🧬

Genetic Basis of Inheritance

Ch. 1Std 12

Easy Overview

Ever wondered why you look like your parents but not exactly like them? That's genetics for you. This chapter is about how traits get passed down from generation to generation — the whole reason you have your mom's eyes but your dad's weird toe.

Mendel's experiments — why peas?

Mendel wasn't just randomly playing with peas. He chose them because they grow fast, have clear traits (tall vs short, green vs yellow), and you can control who mates with who. Smart guy. He crossed pure tall with pure short plants, got all tall in the first generation, then got a mix in the second. That's where the whole dominance idea comes from — tall was just bossing over short.

Dominant vs recessive — the bully and the quiet kid

Think of dominant alleles as the loud kid in class who always gets picked. Recessive ones only show up when the dominant one isn't around. So Tt gives you tall because T (tall) dominates t (short). But tt? That's when short finally gets its moment. Simple, right?

Law of Segregation — alleles break up

During gamete formation, the two alleles for a trait separate. It's like splitting a pair of socks — each gamete gets one sock, not both. That's why kids get one allele from each parent. Mendel figured this out without even knowing what DNA was. Absolute legend.

Law of Independent Assortment — mix and match

Genes for different traits sort independently of each other. Imagine packing two different colored shirts and two pairs of pants. How many outfit combos can you make? That's independent assortment. But heads up — this only works if the genes are on different chromosomes. If they're on the same one, linkage happens.

Linkage and crossing over — when genes stick together

Genes on the same chromosome travel together — that's linkage. They're like students on the same bus. But sometimes during meiosis, chromosomes swap bits (crossing over), and genes get shuffled. The closer two genes are on a chromosome, the tighter they stick. That's how we make gene maps.

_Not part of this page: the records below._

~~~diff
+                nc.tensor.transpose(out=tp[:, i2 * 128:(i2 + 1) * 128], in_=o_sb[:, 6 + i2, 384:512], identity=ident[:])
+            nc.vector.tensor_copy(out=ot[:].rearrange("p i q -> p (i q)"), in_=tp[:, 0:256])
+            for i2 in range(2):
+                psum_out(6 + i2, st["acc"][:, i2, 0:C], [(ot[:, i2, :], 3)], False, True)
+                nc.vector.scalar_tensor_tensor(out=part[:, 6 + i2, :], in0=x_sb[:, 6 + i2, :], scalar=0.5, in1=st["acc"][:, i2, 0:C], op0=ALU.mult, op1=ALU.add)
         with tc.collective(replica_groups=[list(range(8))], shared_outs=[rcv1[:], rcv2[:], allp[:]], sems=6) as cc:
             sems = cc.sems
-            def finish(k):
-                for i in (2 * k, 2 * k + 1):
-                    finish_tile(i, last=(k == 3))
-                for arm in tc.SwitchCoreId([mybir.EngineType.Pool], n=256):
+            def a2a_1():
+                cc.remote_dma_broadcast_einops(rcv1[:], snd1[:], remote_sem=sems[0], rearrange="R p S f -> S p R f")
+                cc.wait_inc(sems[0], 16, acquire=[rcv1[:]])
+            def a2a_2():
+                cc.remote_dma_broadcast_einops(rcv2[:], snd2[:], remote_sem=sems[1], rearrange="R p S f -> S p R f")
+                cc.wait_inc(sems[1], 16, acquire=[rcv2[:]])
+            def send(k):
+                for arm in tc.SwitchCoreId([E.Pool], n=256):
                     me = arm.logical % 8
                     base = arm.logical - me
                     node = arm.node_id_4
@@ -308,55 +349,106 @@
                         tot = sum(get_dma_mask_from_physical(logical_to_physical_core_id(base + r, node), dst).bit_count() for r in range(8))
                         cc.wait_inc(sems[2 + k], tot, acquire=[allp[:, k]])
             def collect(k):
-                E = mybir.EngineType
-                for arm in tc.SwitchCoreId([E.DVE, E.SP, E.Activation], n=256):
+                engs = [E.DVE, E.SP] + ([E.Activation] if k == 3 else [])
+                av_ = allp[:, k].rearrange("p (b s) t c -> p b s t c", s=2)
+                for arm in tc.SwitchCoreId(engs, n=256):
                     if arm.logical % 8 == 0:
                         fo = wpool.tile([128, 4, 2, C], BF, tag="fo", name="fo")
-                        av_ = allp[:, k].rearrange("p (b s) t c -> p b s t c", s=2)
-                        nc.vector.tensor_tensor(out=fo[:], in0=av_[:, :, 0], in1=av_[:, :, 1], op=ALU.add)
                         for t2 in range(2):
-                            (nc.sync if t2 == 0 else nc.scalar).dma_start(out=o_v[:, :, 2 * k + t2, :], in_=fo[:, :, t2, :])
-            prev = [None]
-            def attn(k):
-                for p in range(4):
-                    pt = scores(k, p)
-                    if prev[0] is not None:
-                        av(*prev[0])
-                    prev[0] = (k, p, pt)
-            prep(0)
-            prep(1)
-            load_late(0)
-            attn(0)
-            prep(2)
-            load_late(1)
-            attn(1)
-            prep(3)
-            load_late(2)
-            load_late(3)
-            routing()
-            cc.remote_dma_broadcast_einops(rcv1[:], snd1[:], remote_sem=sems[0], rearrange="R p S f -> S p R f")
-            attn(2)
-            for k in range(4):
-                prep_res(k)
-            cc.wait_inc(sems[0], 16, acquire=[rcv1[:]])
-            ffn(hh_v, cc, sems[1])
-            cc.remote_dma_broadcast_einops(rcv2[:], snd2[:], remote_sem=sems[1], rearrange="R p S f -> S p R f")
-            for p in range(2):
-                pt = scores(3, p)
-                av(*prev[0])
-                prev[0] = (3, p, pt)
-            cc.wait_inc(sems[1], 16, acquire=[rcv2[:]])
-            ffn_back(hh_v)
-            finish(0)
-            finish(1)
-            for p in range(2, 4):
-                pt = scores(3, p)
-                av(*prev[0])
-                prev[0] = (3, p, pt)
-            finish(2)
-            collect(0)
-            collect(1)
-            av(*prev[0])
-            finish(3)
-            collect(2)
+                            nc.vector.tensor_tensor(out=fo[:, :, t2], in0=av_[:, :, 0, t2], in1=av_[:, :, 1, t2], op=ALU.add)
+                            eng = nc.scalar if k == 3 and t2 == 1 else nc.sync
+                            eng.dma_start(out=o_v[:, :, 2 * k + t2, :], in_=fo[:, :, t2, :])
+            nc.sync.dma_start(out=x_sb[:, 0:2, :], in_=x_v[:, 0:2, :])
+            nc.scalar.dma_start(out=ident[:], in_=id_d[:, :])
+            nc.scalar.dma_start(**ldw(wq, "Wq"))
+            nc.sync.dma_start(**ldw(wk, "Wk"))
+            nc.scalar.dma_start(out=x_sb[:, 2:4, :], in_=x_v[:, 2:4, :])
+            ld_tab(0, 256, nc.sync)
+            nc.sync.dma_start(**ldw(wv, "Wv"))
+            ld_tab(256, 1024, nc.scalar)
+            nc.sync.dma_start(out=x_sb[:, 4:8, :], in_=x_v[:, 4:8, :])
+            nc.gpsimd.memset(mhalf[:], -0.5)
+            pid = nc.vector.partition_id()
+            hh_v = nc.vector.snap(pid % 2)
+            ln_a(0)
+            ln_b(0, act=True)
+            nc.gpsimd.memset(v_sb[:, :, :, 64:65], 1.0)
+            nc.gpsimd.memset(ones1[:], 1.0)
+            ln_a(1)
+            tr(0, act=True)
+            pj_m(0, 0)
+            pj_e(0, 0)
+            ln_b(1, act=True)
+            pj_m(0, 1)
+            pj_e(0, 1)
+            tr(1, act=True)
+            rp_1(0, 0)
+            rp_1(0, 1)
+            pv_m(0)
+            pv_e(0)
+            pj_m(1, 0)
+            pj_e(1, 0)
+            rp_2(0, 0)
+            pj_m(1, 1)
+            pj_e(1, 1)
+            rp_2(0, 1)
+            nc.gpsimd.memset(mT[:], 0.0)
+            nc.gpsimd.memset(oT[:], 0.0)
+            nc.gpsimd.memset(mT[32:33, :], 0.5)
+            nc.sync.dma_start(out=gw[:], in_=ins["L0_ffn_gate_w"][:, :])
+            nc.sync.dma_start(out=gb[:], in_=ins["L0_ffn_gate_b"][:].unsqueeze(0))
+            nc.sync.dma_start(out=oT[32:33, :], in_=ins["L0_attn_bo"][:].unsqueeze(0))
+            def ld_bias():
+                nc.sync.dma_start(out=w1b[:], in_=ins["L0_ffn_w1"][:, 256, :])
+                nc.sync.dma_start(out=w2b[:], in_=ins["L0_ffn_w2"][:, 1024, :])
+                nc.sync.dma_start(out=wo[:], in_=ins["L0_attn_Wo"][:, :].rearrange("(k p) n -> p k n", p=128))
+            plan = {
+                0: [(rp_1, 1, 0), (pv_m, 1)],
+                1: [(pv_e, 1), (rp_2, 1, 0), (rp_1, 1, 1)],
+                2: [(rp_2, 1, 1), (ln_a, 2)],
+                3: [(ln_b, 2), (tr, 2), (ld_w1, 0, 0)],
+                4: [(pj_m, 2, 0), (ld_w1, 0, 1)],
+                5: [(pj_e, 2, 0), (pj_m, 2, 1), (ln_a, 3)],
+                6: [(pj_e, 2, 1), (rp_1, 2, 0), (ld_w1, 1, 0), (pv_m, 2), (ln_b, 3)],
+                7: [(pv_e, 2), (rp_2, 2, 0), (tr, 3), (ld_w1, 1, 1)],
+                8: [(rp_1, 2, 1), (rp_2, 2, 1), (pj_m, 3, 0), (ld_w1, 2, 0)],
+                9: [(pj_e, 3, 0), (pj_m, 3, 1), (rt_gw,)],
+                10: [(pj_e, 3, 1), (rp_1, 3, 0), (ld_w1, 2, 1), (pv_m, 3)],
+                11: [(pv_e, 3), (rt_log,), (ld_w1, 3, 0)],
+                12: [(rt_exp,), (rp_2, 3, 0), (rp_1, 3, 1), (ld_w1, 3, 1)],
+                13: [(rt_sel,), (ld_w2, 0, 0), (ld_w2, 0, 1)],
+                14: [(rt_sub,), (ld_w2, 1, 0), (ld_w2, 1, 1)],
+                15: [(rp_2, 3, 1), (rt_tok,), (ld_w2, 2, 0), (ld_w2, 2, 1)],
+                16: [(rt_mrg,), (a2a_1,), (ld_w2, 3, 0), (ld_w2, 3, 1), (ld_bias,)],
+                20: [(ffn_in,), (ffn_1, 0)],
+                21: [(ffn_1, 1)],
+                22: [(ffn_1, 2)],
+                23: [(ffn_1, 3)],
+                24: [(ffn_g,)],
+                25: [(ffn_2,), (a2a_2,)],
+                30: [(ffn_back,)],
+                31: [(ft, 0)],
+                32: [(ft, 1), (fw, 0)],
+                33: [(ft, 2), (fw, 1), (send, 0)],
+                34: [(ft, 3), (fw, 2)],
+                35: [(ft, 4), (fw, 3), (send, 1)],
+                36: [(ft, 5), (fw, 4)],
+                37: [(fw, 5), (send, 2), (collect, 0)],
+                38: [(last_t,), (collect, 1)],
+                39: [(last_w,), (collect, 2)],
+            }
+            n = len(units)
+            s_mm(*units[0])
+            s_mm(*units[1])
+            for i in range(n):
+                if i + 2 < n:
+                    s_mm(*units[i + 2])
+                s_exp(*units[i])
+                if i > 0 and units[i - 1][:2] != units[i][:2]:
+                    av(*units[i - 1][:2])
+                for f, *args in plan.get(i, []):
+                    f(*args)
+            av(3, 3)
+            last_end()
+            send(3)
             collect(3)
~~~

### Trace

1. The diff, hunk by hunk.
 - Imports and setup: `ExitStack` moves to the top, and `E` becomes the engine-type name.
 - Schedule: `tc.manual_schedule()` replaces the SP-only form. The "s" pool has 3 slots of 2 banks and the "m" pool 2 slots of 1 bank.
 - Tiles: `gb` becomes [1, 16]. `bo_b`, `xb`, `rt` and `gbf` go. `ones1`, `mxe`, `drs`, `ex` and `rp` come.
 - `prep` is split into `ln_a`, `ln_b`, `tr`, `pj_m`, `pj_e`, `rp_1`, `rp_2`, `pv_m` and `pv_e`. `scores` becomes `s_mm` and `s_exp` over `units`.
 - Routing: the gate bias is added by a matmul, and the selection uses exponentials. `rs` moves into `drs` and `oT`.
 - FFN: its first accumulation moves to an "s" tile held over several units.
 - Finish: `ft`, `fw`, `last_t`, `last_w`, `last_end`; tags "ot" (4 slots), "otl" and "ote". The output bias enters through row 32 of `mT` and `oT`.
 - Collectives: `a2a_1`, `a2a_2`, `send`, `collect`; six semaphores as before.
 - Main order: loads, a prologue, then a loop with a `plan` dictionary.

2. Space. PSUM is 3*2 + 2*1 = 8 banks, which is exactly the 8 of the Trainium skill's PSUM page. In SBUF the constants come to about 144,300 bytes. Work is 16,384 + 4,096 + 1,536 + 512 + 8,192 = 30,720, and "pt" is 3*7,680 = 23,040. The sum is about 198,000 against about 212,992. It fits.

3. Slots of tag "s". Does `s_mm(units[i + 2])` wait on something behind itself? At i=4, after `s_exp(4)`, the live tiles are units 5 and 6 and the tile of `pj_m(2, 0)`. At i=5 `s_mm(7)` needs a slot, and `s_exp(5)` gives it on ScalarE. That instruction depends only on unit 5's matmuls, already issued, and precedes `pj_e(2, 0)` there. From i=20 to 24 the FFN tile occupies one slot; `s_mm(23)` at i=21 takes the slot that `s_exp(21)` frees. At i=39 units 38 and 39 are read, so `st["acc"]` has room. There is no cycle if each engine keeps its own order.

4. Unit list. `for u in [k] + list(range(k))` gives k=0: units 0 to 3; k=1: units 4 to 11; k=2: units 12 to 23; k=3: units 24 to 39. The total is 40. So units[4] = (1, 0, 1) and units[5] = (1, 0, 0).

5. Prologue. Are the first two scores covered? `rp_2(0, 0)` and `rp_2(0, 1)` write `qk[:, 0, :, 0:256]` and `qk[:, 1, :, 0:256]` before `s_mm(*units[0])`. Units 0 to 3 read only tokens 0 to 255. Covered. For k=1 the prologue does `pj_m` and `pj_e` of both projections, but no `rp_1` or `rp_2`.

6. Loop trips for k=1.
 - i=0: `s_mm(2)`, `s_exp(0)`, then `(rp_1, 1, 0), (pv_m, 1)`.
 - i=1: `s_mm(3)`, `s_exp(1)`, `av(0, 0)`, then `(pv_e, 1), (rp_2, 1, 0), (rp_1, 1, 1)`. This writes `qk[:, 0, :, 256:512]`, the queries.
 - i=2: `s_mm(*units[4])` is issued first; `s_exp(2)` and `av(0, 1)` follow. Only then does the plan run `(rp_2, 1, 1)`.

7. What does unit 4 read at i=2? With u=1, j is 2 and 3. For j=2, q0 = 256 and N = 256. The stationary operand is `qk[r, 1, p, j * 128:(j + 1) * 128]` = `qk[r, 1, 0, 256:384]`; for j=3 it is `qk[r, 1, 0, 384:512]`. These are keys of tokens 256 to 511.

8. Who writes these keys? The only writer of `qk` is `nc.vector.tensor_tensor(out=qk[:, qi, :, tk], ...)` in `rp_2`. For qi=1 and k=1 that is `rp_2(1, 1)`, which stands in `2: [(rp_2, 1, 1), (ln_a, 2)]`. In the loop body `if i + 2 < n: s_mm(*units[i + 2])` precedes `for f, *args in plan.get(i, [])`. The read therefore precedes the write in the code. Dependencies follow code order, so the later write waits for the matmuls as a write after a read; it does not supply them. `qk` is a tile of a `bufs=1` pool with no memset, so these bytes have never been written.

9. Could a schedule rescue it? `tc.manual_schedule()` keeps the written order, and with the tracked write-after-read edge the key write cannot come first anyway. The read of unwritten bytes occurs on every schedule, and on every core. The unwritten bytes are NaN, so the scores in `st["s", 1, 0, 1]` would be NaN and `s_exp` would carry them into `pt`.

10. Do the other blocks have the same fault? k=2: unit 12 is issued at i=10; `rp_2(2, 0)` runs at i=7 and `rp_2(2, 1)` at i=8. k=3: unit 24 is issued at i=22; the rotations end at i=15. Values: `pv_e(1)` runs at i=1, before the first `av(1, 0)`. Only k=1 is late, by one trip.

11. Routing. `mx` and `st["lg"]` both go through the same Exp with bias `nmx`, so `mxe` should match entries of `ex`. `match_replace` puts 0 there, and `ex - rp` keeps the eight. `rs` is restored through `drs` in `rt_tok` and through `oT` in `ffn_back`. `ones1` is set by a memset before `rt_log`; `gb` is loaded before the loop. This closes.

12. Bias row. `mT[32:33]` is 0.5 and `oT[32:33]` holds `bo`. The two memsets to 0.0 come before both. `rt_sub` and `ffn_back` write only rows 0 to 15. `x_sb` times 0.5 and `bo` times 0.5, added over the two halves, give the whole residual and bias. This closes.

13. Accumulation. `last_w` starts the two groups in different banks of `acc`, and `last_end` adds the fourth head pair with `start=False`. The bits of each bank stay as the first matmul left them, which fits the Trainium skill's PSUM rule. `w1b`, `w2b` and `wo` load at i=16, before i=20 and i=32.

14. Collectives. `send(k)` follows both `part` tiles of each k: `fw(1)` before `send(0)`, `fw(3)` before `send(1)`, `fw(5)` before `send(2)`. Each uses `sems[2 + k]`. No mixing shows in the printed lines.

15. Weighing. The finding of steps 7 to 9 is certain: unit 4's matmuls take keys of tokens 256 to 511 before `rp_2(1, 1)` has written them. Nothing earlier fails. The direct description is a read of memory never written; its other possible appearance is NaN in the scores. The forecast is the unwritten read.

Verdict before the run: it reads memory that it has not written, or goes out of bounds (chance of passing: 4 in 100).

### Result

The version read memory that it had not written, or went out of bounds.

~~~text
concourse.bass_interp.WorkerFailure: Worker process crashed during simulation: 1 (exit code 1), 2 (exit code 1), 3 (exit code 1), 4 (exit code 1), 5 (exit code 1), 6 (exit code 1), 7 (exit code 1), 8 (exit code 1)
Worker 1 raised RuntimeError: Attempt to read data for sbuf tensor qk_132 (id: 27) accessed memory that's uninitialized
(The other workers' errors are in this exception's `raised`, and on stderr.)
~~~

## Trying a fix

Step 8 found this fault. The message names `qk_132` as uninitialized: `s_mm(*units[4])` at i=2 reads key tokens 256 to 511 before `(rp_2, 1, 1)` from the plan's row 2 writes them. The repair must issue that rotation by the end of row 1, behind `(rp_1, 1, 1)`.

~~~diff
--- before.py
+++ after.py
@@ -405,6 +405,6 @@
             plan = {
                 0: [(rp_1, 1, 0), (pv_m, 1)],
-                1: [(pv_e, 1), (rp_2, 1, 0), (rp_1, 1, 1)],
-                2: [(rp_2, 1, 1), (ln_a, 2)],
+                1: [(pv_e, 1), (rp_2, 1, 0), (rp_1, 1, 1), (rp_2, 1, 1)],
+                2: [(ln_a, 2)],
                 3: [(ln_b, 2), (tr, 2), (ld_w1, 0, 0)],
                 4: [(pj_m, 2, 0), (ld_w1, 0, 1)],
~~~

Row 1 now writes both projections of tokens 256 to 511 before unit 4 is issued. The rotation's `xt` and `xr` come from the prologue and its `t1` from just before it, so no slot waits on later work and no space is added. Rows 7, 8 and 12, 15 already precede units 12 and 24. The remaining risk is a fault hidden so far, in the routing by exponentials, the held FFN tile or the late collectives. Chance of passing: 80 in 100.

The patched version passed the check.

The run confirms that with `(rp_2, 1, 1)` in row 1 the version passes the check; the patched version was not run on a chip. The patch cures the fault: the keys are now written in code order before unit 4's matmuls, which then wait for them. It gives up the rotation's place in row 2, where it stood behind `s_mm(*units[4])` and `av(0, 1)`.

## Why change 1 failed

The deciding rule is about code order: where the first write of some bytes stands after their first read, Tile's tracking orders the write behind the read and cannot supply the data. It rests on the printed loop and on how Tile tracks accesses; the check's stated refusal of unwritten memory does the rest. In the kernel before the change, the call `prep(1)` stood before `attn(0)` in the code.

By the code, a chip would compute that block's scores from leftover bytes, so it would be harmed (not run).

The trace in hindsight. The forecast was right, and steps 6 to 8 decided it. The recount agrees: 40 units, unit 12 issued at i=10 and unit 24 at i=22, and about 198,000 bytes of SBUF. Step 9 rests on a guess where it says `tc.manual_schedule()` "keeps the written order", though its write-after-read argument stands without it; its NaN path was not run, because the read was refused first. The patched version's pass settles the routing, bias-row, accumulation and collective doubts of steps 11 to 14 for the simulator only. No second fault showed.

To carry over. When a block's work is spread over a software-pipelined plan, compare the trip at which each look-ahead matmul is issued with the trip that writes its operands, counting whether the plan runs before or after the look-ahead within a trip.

Sex determination — XX or XY

In humans, females are XX, males are XY. The mom always gives an X, the dad gives either X or Y. So technically, dad decides the baby's sex. No pressure, dad. There's also sex-linked disorders like color blindness and hemophilia that hang out on the X chromosome — which is why guys get them more often (they only have one X to fall back on).

Key Points

•Mendel's laws: dominance, segregation, independent assortment
•Monohybrid cross gives 3:1 ratio, dihybrid gives 9:3:3:1
•Alleles are different versions of the same gene
•Linkage breaks independent assortment when genes are close on same chromosome
•Crossing over during prophase I shuffles genes between homologous chromosomes
•Sex determination is XX (female) and XY (male)
•Test cross (cross with recessive parent) reveals unknown genotype
•Pedigree analysis helps trace genetic disorders in families

Practice Questions

Explain with a cross how Mendel arrived at the Law of Segregation.
What's the difference between linkage and crossing over? How does crossing over affect linkage?
A colour-blind man marries a normal woman. What are the chances their son will be colour-blind?
Draw a dihybrid cross between two heterozygous parents and explain the 9:3:3:1 ratio.
How does independent assortment generate genetic variation? When does it not apply?